Well, in the winter time, it generally does, but during the rest of the year, it doesn’t since you could be using water outdoors. The water you sprinkle on your lawn doesn’t go to the city sewers. Therefore, the wastewater averaging period typically happens during the winter months when there should be little to no outdoor water use.

Typically, a multiple month average during the late fall and winter months is used rather than picking one month during the year. This averaging is more fair just in case you have a higher water use during a single month. For example, the City of Austin uses the water use from 3 consecutive monthly billing cycles between mid-November to mid-March. From these 3 months, the City of Austin will average the water meter readings and this will become the monthly wastewater charge for all of the other months during the year. If you use more water than your wastewater average, then it is assumed that this additional water has been used outdoors and will not be returned back to the city’s sewers for processing and treatment. Therefore, you are not charged for this water usage on your wastewater bill. Conversely, if you use less water during a month than your wastewater average, then your wastewater charge should equal only the actual amount of water used that month.

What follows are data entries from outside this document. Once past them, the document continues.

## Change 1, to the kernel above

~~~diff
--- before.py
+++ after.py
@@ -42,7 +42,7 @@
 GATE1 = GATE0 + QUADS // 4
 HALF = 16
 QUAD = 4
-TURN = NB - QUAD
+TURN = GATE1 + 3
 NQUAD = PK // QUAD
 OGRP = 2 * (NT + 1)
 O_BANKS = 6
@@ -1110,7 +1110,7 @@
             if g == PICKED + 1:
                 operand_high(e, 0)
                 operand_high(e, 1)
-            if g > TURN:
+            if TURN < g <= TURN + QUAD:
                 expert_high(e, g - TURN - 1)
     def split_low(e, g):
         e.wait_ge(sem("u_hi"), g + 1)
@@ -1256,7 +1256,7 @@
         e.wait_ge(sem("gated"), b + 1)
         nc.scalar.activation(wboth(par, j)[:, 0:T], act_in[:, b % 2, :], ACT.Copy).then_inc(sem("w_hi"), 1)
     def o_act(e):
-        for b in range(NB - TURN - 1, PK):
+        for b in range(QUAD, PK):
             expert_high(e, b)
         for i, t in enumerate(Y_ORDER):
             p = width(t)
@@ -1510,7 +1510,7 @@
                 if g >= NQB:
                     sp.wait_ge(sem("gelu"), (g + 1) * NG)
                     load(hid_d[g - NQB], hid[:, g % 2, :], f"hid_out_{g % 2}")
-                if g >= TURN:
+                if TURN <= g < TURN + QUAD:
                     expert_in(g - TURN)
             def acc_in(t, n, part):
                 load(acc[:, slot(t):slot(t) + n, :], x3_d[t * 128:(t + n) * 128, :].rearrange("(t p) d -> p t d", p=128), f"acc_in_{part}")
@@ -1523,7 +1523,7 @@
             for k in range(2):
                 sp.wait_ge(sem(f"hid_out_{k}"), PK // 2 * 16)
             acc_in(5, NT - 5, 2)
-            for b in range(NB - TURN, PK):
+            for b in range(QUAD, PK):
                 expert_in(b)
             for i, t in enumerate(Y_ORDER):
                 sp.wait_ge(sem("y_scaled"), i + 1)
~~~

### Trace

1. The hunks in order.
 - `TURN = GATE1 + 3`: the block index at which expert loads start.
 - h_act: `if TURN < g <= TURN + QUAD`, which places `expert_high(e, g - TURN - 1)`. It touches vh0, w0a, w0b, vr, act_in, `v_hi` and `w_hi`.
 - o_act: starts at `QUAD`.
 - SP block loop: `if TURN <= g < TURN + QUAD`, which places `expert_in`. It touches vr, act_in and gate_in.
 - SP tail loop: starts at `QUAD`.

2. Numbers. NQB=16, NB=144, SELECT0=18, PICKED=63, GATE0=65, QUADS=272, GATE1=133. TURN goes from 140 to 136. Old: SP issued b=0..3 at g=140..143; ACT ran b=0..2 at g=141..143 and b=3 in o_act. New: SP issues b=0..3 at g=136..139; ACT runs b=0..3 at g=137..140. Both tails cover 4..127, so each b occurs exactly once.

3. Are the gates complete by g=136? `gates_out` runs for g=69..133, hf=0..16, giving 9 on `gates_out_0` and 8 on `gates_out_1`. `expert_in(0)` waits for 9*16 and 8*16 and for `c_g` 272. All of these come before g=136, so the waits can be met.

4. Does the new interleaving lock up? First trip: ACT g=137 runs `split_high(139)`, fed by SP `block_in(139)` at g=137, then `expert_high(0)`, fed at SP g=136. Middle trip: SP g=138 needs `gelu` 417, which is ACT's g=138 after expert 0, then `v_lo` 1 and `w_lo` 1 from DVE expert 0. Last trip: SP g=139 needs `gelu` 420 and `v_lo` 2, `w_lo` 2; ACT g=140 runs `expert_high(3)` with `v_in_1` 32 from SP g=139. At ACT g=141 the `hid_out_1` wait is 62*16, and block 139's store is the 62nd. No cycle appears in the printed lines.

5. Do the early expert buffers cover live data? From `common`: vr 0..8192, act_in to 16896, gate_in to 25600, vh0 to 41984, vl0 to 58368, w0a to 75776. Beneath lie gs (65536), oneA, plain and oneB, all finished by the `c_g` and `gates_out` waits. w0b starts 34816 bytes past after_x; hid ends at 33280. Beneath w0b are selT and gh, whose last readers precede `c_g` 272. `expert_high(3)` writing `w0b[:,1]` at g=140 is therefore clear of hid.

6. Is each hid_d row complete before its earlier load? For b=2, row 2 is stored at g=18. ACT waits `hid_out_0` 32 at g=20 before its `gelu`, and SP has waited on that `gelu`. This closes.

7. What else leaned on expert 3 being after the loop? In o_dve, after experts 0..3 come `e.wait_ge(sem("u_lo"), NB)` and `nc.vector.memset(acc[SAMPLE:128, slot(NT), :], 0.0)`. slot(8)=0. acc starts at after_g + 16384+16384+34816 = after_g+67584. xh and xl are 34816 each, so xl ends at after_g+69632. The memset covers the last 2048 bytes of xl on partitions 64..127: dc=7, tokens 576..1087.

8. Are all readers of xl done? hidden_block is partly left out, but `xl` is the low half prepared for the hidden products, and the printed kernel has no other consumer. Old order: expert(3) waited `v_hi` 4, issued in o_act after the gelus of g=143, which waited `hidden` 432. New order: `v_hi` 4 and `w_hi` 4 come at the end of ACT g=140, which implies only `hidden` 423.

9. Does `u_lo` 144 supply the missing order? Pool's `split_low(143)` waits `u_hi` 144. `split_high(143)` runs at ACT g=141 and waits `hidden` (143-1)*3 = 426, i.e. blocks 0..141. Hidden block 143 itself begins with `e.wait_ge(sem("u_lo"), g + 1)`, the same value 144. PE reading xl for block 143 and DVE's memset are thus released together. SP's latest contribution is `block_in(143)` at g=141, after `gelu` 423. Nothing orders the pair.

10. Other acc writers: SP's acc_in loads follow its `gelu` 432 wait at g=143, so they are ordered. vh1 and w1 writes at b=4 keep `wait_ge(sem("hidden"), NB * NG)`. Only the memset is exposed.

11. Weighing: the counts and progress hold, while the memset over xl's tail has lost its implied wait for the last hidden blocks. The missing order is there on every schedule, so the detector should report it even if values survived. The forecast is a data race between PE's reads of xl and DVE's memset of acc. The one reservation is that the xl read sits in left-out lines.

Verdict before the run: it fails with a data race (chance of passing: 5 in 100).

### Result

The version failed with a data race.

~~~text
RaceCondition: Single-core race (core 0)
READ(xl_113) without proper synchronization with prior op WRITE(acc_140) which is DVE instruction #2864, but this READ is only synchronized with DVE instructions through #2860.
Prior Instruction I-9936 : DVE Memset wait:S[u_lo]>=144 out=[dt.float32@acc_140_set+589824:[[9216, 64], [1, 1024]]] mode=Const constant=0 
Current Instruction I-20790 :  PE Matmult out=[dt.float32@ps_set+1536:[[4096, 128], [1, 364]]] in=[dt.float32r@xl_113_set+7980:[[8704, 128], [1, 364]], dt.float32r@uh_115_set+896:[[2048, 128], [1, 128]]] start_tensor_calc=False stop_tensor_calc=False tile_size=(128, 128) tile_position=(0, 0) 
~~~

Generally, the cost of wastewater is higher than the cost of potable water. Due to the nature of wastewater, you can imagine it would be more expensive to treat before being released back into environment. Currently, the City of Austin charges $1.17 per 1000 gallons of potable water used in the 0 to 2000 gallon cohort while they charge $3.79 per 1000 gallons of wastewater used in the 0 to 2000 gallon cohort. For citizens of Austin this means that they can actually get 3 times more savings by conserving wastewater than they do by conserving potable water. In order to achieve these savings throughout the year though, you have to reduce your water use during your wastewater averaging period.


Using less water during the wastewater averaging period will result in a corresponding lower wastewater bill throughout the entire year. Here are ten ways to reduce your winter time water use and consequently your monthly wastewater bill:

1. Conserve water in traditional ways – I don’t want to go into all the typical water conservation tips and habits here but you should definitely stick to them. You can find many lists of ways to conserve water online.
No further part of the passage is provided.